*** Block opens ***
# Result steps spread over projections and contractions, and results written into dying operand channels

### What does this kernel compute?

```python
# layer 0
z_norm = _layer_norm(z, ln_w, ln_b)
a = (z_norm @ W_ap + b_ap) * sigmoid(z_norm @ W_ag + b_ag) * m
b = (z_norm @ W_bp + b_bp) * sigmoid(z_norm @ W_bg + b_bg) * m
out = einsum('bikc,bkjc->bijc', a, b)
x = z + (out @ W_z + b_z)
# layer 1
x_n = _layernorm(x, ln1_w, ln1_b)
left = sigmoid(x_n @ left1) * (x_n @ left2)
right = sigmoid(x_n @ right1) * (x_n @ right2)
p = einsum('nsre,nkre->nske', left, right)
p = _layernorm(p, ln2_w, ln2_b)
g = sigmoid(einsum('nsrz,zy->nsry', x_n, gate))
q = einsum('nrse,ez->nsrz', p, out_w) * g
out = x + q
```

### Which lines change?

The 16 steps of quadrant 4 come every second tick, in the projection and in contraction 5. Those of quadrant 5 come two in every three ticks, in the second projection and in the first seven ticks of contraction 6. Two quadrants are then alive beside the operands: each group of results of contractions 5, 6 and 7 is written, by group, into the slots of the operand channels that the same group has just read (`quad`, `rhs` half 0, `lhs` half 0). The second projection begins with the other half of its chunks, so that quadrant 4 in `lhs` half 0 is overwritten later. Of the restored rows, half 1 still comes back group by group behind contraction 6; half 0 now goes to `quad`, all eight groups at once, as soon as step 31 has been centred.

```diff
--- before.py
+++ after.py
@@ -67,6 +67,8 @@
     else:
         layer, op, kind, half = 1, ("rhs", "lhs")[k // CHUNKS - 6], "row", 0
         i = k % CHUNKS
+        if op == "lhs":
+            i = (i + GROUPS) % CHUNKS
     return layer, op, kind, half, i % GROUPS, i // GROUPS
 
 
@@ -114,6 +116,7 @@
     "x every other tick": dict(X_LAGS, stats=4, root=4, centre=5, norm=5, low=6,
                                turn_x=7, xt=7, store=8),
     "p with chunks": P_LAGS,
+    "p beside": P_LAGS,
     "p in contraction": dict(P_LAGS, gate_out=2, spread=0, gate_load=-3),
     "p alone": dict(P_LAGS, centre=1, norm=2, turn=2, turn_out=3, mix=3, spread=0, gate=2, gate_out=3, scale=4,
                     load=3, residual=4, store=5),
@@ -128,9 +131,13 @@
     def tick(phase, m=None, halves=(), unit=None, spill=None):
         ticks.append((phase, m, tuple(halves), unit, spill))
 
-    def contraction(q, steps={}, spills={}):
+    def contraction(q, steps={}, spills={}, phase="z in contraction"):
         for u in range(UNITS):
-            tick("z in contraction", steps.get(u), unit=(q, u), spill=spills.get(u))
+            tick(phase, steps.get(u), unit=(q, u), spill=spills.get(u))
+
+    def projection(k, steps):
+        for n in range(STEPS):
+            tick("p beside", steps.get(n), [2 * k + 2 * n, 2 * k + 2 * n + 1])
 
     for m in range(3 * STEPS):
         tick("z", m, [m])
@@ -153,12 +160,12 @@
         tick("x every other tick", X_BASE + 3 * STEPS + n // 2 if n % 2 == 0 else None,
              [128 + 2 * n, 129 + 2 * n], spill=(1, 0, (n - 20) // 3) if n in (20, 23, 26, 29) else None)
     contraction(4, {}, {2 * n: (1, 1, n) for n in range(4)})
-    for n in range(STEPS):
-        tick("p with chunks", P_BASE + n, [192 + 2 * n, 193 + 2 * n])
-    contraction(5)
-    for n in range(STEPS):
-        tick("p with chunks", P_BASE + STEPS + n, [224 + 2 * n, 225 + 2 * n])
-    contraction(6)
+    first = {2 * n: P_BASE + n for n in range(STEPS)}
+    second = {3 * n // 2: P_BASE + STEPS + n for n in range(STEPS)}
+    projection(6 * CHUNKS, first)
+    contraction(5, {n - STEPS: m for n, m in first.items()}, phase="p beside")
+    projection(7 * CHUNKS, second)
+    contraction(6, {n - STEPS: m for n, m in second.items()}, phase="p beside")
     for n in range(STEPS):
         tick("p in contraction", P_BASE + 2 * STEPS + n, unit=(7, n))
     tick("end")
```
*** Block closes ***
*** Block opens ***
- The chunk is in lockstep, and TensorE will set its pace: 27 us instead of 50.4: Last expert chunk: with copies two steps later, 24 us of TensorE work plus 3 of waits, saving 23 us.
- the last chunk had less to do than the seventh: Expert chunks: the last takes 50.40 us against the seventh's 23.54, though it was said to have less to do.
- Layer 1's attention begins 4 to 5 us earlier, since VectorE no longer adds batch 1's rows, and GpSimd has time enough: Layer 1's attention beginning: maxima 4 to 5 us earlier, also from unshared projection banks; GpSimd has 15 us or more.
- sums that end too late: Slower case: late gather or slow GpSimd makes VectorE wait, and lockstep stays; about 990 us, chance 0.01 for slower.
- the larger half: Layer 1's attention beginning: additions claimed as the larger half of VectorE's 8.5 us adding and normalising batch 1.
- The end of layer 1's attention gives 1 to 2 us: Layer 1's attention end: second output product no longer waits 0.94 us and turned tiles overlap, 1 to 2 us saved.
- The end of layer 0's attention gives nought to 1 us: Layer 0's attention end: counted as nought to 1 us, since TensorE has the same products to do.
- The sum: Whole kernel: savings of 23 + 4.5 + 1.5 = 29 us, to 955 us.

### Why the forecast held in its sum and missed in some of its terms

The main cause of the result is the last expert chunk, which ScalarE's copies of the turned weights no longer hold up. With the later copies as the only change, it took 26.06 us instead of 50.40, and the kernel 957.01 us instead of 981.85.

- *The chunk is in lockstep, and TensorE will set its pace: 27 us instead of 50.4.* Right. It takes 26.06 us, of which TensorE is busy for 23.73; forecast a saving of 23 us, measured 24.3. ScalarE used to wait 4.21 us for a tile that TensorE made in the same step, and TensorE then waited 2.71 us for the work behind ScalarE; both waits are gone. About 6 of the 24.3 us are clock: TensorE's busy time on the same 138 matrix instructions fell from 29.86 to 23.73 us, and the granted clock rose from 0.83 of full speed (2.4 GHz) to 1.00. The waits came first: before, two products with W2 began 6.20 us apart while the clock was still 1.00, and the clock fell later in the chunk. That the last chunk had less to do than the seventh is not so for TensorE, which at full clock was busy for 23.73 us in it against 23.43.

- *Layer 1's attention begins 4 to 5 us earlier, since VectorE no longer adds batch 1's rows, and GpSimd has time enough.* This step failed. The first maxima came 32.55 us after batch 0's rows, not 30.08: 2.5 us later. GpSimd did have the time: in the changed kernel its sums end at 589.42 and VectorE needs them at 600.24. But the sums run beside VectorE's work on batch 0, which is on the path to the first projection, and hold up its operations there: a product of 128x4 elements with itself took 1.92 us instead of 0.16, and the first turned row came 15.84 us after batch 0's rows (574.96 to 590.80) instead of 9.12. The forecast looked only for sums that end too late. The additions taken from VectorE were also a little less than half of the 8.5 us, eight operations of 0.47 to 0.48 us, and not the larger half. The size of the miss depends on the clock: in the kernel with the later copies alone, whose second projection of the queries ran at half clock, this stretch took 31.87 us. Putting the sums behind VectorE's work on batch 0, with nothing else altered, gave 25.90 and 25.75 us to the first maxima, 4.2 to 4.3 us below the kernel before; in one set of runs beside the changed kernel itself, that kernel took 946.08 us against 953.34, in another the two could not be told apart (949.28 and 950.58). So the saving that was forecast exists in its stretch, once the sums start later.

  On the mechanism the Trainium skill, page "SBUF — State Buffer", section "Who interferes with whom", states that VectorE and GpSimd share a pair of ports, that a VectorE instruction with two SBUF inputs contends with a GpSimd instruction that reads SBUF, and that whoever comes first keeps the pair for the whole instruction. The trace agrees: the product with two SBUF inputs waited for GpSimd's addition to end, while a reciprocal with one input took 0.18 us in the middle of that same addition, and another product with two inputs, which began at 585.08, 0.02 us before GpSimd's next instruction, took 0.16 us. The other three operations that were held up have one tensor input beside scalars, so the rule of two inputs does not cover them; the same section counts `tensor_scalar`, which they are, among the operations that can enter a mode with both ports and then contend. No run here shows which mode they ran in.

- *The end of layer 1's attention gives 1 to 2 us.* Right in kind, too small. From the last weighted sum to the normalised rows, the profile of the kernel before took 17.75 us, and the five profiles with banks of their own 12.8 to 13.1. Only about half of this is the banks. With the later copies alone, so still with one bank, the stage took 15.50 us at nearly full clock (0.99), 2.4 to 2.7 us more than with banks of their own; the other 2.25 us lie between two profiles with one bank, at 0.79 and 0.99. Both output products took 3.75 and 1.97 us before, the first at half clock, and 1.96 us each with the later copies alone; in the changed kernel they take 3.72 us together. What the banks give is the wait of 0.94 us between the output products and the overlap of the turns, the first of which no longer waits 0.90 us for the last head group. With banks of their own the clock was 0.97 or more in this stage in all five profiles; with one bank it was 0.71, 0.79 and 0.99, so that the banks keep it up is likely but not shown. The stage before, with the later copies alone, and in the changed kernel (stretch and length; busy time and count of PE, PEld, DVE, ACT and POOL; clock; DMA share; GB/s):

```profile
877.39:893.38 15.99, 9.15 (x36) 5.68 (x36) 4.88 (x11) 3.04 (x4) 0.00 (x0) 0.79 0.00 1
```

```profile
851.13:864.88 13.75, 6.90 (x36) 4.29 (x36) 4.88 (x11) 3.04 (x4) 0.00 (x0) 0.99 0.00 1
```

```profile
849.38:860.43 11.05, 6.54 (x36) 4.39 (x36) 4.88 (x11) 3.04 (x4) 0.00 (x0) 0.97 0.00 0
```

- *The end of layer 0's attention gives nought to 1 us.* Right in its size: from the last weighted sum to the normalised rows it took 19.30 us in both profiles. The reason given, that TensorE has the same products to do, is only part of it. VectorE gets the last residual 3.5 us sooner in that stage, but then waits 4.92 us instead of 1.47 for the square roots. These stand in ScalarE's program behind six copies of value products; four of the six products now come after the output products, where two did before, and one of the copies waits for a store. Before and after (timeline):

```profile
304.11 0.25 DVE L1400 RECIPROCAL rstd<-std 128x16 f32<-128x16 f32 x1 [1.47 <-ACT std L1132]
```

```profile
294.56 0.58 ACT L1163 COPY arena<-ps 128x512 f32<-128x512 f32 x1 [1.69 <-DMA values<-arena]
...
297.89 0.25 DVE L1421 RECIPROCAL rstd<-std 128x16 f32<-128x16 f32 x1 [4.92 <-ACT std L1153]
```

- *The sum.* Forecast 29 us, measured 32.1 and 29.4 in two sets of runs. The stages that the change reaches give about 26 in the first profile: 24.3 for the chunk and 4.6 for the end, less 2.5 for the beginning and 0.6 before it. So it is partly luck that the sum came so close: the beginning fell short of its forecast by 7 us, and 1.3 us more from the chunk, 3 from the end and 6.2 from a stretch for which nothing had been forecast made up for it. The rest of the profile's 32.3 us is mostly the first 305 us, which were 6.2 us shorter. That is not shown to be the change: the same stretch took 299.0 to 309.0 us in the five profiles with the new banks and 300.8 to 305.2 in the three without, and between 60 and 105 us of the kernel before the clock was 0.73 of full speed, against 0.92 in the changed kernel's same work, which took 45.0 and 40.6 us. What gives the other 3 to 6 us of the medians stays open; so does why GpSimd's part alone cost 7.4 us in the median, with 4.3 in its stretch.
*** Block closes ***
Requirement: Would you please show every line of the material above that includes the string "sigmoid"?

Response box:
a = (z_norm @ W_ap + b_ap) * sigmoid(z_norm @ W_ag + b_ag) * m
b = (z_norm @ W_bp + b_bp) * sigmoid(z_norm @ W_bg + b_bg) * m
left = sigmoid(x_n @ left1) * (x_n @ left2)
right = sigmoid(x_n @ right1) * (x_n @ right2)
g = sigmoid(einsum('nsrz,zy->nsry', x_n, gate))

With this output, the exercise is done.